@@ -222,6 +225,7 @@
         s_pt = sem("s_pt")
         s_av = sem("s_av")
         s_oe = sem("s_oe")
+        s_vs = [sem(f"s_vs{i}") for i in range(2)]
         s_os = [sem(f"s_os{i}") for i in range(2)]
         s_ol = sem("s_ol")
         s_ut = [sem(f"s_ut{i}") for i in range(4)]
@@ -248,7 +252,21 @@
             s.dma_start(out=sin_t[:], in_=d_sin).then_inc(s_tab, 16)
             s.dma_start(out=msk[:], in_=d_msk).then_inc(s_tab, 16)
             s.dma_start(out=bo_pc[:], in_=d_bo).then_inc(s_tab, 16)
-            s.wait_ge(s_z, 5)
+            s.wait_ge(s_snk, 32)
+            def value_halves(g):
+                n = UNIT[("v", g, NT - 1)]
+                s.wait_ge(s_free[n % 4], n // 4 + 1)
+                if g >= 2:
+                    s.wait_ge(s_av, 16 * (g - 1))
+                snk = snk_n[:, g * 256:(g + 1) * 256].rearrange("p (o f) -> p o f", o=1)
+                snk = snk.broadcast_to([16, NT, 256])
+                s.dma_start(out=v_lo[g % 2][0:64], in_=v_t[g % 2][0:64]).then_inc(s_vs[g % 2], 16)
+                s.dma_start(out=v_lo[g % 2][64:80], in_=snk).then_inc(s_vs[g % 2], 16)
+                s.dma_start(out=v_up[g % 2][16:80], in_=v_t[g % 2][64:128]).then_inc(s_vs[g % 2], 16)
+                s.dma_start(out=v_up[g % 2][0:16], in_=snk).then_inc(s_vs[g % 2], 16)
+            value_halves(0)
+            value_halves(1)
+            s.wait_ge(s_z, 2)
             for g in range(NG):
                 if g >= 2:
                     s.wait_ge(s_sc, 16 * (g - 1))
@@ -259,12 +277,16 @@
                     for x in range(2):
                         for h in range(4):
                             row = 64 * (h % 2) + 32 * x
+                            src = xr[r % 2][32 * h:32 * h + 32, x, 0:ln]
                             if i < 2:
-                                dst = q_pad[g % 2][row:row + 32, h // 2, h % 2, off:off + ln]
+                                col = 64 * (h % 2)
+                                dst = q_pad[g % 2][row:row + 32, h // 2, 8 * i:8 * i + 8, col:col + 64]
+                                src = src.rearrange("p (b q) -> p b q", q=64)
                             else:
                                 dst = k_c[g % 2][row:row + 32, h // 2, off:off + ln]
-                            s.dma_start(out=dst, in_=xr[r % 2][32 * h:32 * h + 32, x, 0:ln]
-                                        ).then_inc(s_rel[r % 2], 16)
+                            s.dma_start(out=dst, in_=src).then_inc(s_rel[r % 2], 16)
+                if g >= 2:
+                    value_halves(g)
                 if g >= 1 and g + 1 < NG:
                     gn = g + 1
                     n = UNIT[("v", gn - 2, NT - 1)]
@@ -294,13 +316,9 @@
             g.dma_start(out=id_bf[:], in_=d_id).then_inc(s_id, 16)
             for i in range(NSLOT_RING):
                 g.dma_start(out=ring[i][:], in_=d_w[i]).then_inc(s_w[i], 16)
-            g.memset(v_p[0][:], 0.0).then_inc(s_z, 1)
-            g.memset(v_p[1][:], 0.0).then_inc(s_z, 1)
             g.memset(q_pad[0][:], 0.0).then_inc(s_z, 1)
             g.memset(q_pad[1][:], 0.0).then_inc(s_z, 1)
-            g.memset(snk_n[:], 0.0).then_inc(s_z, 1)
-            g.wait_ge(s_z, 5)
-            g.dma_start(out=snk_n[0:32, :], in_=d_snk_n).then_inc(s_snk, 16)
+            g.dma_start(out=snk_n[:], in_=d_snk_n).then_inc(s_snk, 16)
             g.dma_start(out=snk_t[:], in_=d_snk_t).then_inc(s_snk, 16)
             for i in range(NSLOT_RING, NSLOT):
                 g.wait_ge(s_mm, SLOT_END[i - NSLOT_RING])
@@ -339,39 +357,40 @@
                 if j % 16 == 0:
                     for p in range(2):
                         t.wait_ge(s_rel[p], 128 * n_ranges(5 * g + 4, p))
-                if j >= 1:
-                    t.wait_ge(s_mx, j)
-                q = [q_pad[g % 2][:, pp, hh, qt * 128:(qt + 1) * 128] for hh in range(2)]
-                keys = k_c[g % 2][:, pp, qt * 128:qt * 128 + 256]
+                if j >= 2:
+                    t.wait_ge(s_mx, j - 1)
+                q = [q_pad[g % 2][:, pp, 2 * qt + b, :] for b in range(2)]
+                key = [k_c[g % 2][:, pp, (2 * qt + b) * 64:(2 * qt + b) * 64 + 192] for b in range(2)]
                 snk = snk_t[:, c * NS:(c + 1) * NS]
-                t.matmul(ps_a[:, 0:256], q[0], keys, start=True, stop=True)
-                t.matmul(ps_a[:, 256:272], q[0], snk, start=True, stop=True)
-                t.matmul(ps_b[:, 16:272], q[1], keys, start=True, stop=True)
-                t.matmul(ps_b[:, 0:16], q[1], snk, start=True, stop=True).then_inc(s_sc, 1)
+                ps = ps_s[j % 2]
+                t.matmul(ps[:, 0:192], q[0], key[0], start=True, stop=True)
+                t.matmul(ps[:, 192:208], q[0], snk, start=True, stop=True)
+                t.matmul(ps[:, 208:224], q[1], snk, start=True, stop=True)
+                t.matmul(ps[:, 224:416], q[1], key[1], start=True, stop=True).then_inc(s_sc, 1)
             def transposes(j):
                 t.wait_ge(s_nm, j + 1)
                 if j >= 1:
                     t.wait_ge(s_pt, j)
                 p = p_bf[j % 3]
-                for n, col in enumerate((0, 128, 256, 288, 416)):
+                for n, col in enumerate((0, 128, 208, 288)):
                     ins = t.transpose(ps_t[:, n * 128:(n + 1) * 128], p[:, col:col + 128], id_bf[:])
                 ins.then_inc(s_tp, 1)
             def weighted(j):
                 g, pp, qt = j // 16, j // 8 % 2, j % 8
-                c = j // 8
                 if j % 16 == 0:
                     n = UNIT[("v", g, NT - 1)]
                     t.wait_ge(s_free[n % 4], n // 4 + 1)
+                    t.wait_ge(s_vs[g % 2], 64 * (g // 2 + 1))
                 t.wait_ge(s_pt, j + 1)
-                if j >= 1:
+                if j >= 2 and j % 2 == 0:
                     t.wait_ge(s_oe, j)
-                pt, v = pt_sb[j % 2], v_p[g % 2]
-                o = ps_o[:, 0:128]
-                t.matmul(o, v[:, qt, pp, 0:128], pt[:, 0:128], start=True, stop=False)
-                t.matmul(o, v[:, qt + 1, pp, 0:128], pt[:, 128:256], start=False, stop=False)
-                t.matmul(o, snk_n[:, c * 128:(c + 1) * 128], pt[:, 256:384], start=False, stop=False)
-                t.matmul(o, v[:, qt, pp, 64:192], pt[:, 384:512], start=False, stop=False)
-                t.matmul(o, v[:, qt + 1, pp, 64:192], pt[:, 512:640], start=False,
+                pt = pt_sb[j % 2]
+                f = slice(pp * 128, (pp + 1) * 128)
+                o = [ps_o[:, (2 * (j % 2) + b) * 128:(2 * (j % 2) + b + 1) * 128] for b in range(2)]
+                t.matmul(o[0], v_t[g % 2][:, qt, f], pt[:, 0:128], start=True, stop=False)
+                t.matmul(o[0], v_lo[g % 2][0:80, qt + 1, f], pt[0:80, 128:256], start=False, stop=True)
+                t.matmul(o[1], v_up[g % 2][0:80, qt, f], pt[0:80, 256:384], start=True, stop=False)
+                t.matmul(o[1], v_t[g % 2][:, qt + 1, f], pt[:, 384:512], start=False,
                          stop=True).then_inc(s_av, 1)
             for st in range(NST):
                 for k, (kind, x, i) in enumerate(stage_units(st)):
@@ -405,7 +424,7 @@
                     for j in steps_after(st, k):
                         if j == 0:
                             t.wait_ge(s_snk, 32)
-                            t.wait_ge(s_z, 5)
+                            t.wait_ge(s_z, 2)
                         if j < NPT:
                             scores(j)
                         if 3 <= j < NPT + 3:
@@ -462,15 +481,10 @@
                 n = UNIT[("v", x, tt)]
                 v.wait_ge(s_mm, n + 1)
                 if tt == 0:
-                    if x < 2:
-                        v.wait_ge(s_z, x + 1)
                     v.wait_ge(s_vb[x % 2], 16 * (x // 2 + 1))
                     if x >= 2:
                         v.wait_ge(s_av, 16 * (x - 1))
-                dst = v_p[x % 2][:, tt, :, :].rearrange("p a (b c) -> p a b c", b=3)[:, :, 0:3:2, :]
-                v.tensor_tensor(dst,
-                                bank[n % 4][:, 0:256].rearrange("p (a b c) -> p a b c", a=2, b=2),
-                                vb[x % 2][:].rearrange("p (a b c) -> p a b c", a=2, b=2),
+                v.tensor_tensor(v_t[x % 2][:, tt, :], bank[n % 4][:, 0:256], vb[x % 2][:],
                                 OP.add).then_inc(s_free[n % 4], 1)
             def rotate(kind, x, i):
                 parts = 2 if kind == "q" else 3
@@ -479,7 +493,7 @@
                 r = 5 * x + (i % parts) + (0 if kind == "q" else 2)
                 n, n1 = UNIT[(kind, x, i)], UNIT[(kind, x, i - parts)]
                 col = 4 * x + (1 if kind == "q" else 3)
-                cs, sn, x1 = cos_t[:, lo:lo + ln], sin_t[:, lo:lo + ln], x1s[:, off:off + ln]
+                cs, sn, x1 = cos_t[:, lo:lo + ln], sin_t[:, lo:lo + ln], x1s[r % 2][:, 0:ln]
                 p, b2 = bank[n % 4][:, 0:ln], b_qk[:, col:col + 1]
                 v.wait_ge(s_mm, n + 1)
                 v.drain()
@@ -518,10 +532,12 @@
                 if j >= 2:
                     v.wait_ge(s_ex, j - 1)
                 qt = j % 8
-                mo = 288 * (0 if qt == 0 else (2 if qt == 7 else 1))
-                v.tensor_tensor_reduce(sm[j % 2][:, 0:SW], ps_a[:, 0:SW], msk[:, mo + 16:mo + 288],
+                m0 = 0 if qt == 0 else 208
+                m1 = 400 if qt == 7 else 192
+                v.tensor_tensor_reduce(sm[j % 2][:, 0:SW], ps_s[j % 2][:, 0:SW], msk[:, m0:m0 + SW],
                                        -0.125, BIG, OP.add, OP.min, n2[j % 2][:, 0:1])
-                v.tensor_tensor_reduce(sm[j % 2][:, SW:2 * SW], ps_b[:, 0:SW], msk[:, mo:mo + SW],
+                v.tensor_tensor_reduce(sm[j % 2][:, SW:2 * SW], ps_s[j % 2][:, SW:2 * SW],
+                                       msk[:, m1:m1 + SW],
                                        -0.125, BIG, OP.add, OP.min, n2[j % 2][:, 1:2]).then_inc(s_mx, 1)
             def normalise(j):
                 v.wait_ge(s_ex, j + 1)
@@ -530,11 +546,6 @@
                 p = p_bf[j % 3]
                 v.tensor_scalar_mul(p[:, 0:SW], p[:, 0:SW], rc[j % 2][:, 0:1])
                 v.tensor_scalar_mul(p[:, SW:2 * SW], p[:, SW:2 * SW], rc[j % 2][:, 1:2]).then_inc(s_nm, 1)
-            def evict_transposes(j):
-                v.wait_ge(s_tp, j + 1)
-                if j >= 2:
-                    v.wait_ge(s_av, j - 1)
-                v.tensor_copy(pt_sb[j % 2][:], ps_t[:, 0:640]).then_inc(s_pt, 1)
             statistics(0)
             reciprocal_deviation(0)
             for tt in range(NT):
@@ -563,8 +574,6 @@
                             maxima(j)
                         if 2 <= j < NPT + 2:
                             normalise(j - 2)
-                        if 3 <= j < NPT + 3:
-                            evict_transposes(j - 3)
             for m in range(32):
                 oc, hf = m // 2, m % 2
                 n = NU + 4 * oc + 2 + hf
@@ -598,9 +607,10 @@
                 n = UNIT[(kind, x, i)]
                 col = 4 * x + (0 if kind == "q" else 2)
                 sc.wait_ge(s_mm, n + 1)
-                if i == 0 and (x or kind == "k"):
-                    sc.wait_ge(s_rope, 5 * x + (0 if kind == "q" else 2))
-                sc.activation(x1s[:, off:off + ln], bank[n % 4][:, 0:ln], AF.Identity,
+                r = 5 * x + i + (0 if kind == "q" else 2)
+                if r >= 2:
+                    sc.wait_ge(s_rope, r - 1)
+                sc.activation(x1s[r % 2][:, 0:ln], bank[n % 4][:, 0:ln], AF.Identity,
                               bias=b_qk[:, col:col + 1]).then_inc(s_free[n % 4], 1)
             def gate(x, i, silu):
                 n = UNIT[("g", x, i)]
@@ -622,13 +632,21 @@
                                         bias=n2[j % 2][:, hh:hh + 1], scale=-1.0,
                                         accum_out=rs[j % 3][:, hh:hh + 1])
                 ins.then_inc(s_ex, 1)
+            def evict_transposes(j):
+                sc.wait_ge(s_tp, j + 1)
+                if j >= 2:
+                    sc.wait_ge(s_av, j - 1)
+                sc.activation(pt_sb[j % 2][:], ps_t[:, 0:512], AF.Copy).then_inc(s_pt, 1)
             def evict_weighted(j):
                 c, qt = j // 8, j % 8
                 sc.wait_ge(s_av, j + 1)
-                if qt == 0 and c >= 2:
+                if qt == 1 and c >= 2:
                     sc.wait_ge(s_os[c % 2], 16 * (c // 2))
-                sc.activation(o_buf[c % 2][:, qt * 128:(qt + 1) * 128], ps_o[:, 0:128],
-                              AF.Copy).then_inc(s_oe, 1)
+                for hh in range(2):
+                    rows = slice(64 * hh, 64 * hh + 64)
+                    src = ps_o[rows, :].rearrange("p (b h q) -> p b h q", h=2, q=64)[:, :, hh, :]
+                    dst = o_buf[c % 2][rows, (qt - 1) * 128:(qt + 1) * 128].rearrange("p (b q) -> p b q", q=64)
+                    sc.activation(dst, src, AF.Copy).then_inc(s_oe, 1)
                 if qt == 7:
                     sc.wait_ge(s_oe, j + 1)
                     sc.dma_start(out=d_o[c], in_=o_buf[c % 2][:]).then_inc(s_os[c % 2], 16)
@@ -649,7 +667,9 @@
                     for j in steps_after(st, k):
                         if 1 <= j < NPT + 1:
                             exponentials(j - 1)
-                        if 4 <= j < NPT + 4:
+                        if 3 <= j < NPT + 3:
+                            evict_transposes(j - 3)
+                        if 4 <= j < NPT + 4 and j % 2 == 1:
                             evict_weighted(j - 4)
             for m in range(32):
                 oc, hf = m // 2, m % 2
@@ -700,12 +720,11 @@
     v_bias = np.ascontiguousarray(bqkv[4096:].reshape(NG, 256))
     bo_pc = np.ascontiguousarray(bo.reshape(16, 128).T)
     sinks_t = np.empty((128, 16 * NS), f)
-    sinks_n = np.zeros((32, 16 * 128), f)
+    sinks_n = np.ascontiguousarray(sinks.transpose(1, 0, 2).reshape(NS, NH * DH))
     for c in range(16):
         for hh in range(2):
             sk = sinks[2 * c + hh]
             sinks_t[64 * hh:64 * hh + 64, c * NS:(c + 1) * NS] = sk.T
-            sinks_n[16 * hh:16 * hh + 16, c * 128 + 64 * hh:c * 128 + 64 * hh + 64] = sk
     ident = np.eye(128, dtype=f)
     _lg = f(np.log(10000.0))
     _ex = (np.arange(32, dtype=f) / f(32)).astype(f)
═══
(DESCRIPTION OF THE TASK) Among the records above, extract exactly the lines from the line with "dst = k_c[g" to the line with "g.memset(q_pad[0][:], 0.0).then_inc(s_z, 1)", both lines included, and leave out the rest.

(SOLUTION FOR THIS PROBLEM)
                                 dst = k_c[g % 2][row:row + 32, h // 2, off:off + ln]
-                            s.dma_start(out=dst, in_=xr[r % 2][32 * h:32 * h + 32, x, 0:ln]
-                                        ).then_inc(s_rel[r % 2], 16)
+                            s.dma_start(out=dst, in_=src).then_inc(s_rel[r % 2], 16)
+                if g >= 2:
+                    value_halves(g)
                 if g >= 1 and g + 1 < NG:
                     gn = g + 1
                     n = UNIT[("v", gn - 2, NT - 1)]
@@ -294,13 +316,9 @@
             g.dma_start(out=id_bf[:], in_=d_id).then_inc(s_id, 16)
             for i in range(NSLOT_RING):
                 g.dma_start(out=ring[i][:], in_=d_w[i]).then_inc(s_w[i], 16)
-            g.memset(v_p[0][:], 0.0).then_inc(s_z, 1)
-            g.memset(v_p[1][:], 0.0).then_inc(s_z, 1)
             g.memset(q_pad[0][:], 0.0).then_inc(s_z, 1)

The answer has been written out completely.